For instance, what of free will in a world where some might be naturally inclined toward religious belief because their parents "enhanced" their god module? Conversely, would it be just to damn those who might have had parents who genetically engineered them to have little interest and understanding of spiritual transcendence? Some religions (Islam, Calvinism for instance) accept predestination, so perhaps this would be more congenial to them, but what about religions such as Baptism or Catholicism that place more emphasis on free will (may Protestants out of the nonconformist tradition emphasize that choice is important, explaining late the baptism practiced by Baptists)?
As human beings become progressively more intelligent, devotional religion might also decrease in popularity, while more rationalistic faiths ascend. By rationalistic, I do not mean tolerant or liberal, but rather more concerned with first principles, rules, etc. rather than experiential aspects of the faith. By this criteria-the Reformed and High Church Christian traditions (traditional Catholicism, Orthodoxy or the national Protestant churches of Europe as well as Calvinism) are rationalistic, while the nonconformist traditions and pietistic strains are more emotional.
Aquinas asserted that there are two paths to Christianity, by reason and faith. While only the elite were able to access reason, the particular doctrinal disputes had less saliency for the masses. In a world of hyperintelligent people, doctrinal disputes might come to the fore once more as sincere believers follow theological issues much more closely than they do today. Highly intelligent people of faith often have rather sophisticated rationales for their beliefs, and increased education and intellectualism among religious people would no doubt change the tone of apologia.

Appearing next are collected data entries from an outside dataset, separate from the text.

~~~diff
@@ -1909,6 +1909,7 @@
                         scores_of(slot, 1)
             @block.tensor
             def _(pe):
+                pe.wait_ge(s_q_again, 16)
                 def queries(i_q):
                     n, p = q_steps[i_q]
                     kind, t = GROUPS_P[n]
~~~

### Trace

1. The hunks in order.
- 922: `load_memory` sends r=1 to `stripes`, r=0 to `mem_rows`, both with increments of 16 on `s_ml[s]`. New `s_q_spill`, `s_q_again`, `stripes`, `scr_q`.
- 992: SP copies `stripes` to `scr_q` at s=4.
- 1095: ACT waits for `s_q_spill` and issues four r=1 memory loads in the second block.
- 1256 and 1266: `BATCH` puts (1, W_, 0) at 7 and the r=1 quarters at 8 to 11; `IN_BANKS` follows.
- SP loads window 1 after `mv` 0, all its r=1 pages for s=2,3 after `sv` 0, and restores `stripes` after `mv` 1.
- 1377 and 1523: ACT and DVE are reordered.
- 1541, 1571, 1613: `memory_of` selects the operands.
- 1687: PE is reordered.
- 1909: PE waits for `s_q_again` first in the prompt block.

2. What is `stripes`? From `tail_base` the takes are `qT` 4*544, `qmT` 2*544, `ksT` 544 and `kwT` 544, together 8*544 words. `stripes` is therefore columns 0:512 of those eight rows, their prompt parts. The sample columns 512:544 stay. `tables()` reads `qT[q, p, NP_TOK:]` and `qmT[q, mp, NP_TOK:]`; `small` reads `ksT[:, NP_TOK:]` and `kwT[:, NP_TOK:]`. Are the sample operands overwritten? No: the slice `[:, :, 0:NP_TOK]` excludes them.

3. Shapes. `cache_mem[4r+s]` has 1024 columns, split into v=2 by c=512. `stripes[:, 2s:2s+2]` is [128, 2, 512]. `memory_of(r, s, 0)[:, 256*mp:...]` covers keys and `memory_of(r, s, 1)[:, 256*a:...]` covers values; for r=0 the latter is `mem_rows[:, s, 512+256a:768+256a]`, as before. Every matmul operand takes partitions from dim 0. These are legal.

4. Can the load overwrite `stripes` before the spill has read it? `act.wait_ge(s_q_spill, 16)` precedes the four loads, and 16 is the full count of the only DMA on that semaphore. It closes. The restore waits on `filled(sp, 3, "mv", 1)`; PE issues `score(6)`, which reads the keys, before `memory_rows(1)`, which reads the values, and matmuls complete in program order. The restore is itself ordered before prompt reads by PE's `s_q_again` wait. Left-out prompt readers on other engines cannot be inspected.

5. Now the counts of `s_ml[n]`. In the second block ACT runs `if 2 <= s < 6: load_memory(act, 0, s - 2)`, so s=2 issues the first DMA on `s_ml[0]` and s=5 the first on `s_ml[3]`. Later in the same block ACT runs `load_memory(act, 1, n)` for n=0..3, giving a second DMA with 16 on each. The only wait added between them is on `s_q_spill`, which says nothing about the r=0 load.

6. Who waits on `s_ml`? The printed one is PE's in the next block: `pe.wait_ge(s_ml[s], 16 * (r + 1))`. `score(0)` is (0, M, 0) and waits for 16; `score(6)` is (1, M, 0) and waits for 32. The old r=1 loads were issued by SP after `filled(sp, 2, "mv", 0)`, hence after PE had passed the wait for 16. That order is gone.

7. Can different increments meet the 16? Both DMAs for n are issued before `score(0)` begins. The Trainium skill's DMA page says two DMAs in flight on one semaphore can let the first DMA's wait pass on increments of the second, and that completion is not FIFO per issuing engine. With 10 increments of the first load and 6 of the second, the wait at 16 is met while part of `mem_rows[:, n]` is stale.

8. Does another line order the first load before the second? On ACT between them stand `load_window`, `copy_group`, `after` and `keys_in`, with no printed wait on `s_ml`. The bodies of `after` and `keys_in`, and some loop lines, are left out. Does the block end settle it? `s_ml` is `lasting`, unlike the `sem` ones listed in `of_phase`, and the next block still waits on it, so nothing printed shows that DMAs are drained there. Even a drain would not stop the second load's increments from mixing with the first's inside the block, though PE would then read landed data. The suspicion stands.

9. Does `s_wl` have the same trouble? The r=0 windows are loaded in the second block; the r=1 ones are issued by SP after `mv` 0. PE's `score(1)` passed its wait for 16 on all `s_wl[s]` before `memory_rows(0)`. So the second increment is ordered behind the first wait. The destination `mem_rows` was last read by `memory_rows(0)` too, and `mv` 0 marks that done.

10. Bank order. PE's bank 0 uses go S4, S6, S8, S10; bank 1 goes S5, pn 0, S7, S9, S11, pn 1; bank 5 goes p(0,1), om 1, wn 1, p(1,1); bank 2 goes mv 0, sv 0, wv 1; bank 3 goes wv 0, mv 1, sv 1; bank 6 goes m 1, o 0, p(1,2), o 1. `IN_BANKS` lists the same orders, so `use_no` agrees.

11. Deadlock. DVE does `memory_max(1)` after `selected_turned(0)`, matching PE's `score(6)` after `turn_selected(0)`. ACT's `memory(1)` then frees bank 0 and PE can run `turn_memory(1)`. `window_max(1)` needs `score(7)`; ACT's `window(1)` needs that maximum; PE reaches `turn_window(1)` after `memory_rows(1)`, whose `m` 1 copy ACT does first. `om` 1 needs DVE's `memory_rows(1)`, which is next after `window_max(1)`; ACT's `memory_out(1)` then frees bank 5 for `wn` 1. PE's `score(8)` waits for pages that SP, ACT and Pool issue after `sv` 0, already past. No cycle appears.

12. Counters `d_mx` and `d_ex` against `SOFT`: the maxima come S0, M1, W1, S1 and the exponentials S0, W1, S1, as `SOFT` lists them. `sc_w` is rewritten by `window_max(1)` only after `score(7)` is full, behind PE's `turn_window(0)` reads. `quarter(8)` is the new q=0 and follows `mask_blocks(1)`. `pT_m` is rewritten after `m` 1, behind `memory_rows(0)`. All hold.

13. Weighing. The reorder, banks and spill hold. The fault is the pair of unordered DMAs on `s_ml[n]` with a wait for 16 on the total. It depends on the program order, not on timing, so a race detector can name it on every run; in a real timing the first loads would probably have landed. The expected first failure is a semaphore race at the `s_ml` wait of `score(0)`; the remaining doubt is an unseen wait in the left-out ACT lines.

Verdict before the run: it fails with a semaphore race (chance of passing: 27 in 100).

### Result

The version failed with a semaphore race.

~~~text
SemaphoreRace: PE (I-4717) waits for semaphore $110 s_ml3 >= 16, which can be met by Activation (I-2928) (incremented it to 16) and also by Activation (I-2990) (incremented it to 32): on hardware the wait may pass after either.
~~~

A rationalistic approach would certainly impact hierarchical structures such as that of Roman Catholicism more than than the decentralized denominations such as the Presbyterian. Priests might have to spend time disputing points of theology with parishioners, who though god-intoxicated might not be inculcated with the same sort of reverence for their betters (this might explain of the liberalism of the American Catholic Church as opposed to the traditionalism dominant in the Third World where priests are still more educated and wealthy than their flock).
Of course genetic engineering is not guaranteed, religious bans might be imposed in many countries. But, the possibility that religiosity can have a genetic component brings up an interesting (and peculiar possibility): biological proselytization. For instance, suppose religion x employs a geneticist to create a virus that serves as a vector for gene therapy that eventually alters proteins that are involved in certain biochemical processes that make an individual more prone to hallucinations or have feelings of transcendence. Conversely, anti-religious activists (I am skeptical that most non-religious people care this much, but some might) might attempt the reverse. This of course presupposes that said biochemical processes are so amenable to gene therapy. In the former case, unwitting gene therapies could serve as seeding actions in the territory for missionaries who might know ahead of time the sort of hallucinations or feelings their targets are experiencing, adding to their credibility.
In any case, this topic is a fertile one.
[1] Religion as we know it, defined by some level of supernaturalism, transcendentally justified rituals and group cohesion.
[2] I have read that German Protestants who are affiliated with the state subsidized church (as opposed to the Free Churches that exist without state succor) have attendance rates of 5%.